Source data:
= = = =

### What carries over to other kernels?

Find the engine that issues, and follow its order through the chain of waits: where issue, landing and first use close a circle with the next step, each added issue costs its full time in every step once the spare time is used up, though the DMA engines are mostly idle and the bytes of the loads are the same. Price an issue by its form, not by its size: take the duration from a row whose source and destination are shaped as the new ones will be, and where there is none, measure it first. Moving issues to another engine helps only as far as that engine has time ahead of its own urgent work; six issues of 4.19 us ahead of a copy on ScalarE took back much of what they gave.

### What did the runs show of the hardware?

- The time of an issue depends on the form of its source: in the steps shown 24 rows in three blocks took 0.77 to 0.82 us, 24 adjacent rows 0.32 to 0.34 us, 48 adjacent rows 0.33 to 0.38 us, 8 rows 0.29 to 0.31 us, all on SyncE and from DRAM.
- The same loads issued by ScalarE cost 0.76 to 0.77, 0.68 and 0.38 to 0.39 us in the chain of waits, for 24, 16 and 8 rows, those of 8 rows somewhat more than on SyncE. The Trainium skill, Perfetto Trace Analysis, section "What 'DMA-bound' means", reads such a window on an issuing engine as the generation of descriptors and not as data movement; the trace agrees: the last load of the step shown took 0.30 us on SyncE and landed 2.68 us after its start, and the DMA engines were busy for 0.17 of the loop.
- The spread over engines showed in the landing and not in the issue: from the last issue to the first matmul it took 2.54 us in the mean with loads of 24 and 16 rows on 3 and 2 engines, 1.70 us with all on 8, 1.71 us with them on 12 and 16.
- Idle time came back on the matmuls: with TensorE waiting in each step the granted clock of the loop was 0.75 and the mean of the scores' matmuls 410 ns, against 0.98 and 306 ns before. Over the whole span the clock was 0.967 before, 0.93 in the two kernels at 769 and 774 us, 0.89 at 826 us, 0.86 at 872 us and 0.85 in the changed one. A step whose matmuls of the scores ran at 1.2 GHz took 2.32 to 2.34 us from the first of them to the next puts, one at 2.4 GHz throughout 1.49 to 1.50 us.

= = = =

Exercise details:
Restate all of the entries exactly, please.

Answer for this exercise:
### What carries over to other kernels?

Find the engine that issues, and follow its order through the chain of waits: where issue, landing and first use close a circle with the next step, each added issue costs its full time in every step once the spare time is used up, though the DMA engines are mostly idle and the bytes of the loads are the same. Price an issue by its form, not by its size: take the duration from a row whose source and destination are shaped as the new ones will be, and where there is none, measure it first. Moving issues to another engine helps only as far as that engine has time ahead of its own urgent work; six issues of 4.19 us ahead of a copy on ScalarE took back much of what they gave.

### What did the runs show of the hardware?

- The time of an issue depends on the form of its source: in the steps shown 24 rows in three blocks took 0.77 to 0.82 us, 24 adjacent rows 0.32 to 0.34 us, 48 adjacent rows 0.33 to 0.38 us, 8 rows 0.29 to 0.31 us, all on SyncE and from DRAM.
- The same loads issued by ScalarE cost 0.76 to 0.77, 0.68 and 0.38 to 0.39 us in the chain of waits, for 24, 16 and 8 rows, those of 8 rows somewhat more than on SyncE. The Trainium skill, Perfetto Trace Analysis, section "What 'DMA-bound' means", reads such a window on an issuing engine as the generation of descriptors and not as data movement; the trace agrees: the last load of the step shown took 0.30 us on SyncE and landed 2.68 us after its start, and the DMA engines were busy for 0.17 of the loop.
- The spread over engines showed in the landing and not in the issue: from the last issue to the first matmul it took 2.54 us in the mean with loads of 24 and 16 rows on 3 and 2 engines, 1.70 us with all on 8, 1.71 us with them on 12 and 16.
- Idle time came back on the matmuls: with TensorE waiting in each step the granted clock of the loop was 0.75 and the mean of the scores' matmuls 410 ns, against 0.98 and 306 ns before. Over the whole span the clock was 0.967 before, 0.93 in the two kernels at 769 and 774 us, 0.89 at 826 us, 0.86 at 872 us and 0.85 in the changed one. A step whose matmuls of the scores ran at 1.2 GHz took 2.32 to 2.34 us from the first of them to the next puts, one at 2.4 GHz throughout 1.49 to 1.50 us.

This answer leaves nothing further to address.